En matière douanière, la mise en place du grand marché unique le 1er janvier 1993 a consacré l’achèvement de l’union douanière avec notamment la suppression des formalités douanières entre les États membres et l’harmonisation du traitement des marchandises provenant de l’extérieur de l’Union, quel que soit leur lieu de dédouanement. La législation douanière applicable en France est aujourd’hui européenne.
Ces deux mouvements d’harmonisation ont répondu à un objectif commun : faciliter le développement du commerce international. Le paradoxe actuel est que, menés de façon séparée, leur singularité respective nuit aujourd’hui à la sécurité juridique des transactions internationales.

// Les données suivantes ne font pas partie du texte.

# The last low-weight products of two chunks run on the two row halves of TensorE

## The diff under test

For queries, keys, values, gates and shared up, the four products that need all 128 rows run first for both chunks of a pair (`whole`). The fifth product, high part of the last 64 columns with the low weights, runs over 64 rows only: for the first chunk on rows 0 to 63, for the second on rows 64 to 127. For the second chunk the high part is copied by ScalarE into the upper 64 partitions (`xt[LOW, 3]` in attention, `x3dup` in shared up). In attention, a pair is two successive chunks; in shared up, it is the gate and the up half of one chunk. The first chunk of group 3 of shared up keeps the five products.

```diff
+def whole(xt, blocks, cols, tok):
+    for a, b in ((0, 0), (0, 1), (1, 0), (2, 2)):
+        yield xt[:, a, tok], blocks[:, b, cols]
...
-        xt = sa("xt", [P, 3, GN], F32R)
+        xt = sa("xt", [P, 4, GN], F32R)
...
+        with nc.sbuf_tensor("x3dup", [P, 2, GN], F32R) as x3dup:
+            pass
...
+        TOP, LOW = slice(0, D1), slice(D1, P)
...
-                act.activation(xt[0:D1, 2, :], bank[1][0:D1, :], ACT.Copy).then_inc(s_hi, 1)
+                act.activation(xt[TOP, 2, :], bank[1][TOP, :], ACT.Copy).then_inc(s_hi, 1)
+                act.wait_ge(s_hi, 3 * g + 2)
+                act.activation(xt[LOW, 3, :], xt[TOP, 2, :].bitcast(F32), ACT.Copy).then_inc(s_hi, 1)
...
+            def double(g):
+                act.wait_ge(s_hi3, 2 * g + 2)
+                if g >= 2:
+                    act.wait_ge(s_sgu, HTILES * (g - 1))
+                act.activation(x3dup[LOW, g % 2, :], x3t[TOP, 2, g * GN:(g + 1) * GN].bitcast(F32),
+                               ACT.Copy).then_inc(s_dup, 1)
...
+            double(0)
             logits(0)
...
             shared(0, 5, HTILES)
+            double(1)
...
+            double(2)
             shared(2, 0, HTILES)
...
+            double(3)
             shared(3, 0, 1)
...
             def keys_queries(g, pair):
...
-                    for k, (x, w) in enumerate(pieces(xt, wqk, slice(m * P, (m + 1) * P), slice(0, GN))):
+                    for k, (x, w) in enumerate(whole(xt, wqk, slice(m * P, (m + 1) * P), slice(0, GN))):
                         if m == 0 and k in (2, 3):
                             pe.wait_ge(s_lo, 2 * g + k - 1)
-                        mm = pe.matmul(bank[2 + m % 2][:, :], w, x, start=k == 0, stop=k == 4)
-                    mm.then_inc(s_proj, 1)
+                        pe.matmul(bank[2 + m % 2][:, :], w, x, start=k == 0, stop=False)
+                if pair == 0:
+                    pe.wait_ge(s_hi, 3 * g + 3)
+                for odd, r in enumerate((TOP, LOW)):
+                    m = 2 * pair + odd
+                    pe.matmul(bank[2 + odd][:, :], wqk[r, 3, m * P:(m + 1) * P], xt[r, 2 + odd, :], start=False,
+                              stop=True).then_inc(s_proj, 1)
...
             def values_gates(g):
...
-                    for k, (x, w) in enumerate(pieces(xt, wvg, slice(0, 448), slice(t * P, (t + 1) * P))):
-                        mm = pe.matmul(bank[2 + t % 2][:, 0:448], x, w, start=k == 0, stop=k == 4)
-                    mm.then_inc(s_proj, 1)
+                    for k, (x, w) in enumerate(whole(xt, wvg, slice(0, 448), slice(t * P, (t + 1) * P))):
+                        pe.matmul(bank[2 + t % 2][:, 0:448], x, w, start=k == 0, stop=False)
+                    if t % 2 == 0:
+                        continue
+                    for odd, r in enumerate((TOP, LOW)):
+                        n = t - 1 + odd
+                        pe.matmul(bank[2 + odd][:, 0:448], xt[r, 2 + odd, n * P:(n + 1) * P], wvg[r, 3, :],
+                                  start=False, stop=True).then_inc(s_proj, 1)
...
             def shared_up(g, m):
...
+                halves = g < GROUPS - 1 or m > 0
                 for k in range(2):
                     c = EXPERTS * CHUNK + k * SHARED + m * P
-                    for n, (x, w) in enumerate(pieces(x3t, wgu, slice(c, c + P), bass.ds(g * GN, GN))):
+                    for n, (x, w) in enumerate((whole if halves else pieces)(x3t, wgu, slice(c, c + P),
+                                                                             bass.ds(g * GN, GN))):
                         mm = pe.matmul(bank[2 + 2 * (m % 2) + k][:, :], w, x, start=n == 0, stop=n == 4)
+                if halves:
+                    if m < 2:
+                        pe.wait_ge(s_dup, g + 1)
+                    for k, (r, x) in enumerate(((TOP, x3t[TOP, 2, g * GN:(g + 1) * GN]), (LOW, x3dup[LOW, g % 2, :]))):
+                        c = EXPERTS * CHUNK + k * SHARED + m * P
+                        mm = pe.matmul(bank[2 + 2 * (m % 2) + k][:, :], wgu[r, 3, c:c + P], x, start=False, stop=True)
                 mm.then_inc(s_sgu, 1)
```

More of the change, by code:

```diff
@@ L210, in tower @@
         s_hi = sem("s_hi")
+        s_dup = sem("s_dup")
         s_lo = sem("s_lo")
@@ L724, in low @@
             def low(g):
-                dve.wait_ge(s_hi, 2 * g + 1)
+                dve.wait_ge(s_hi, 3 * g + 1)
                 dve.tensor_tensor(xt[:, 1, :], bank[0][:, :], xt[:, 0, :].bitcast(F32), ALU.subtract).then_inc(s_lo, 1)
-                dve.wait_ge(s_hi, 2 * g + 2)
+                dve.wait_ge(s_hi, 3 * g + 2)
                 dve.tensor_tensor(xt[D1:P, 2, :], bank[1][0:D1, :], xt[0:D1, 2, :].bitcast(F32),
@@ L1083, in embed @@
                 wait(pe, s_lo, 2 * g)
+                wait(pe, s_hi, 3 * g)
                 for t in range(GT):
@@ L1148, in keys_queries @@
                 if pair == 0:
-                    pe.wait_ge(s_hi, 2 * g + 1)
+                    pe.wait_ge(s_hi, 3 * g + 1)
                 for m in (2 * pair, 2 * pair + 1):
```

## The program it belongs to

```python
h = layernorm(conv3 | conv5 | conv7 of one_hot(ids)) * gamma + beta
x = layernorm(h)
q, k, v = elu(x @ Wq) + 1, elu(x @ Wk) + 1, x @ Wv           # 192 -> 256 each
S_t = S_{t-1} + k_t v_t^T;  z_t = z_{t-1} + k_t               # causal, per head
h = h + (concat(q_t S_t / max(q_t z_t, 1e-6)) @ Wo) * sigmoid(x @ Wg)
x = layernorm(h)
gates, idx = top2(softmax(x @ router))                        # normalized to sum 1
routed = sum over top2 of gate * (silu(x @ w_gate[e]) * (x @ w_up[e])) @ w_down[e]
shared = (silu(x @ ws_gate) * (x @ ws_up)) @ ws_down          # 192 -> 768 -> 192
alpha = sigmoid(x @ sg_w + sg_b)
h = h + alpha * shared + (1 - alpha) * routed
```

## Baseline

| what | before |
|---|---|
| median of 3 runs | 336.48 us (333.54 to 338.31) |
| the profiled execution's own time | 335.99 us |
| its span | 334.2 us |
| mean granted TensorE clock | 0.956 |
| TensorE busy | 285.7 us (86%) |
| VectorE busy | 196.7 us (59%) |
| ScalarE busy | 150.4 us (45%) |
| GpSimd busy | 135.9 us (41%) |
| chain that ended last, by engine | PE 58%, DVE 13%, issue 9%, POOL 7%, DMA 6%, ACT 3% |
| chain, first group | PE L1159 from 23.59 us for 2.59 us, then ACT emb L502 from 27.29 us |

On pourrait s’en étonner en constatant que la plupart des administrations douanières acceptent de reconnaître, sous certaines conditions, la valeur transactionnelle pour déterminer la valeur en douane.
La difficulté provient des aléas inhérents à toute activité commerciale. Les entreprises doivent en effet, au cours de l’exercice, réviser le prix de leurs marchandises pour tenir compte de différents éléments : variation du volume ou du prix des ventes, changement de l’environnement économique (inflation, taux d’intérêt, etc.), ou augmentation des coûts d’exploitation. Or la mise en œuvre de la méthode transactionnelle de la marge nette, la plus couramment utilisée pour valoriser les prix d’achat des distributeurs, nécessite de pouvoir adapter ceux-ci au cours de l’exercice. L’entreprise va ajuster ses prix, soit en cours d’exercice, soit à sa clôture, pour pouvoir respecter l’objectif de marge opérationnelle conforme aux attentes des administrations fiscales des pays d’exportation et d’importation.
Fiscalement, le traitement de ces nécessaires ajustements est particulièrement complexe, d’autant que leur mise en œuvre peut prendre différentes formes². Une première analyse doit s’opérer pour déterminer si l’ajustement est une opération soumise à TVA. De manière très schématique, ce sera le cas si la variation peut être liée directement au flux initial de marchandises, mais une analyse fine des contrats permettant cette évolution doit être menée. Ensuite, les modalités de déclaration et de justification devront être préparées avec soin pour répondre aux attentes des administrations fiscales au regard de l’impôt sur les bénéfices, d’éventuelles retenues à la source et crédits d’impôt.
Interviendra ensuite la mise en conformité douanière, qui impliquera de payer des droits supplémentaires en cas d’ajustement à la hausse du prix de vente, sans, la plupart du temps, pouvoir obtenir le remboursement de ceux qui ont été perçus dans l’hypothèse inverse³.
Les droits de douane, s’ils sont conséquents, constitueront alors en tant que tels un élément perturbateur dans les deux cas de figure, diminuant la marge réalisée sur la transaction, et entraînant une modification de son équilibre économique. Avec les effets de décalage, le profit devant être attribué à une société sera grevé par ces coûts, créant alors un nouveau risque fiscal…
Au total, il est primordial que les administrations fiscales et douanières ouvrent un chantier commun sur ces sujets afin d’articuler leurs législations et missions sans pénaliser les opérateurs économiques.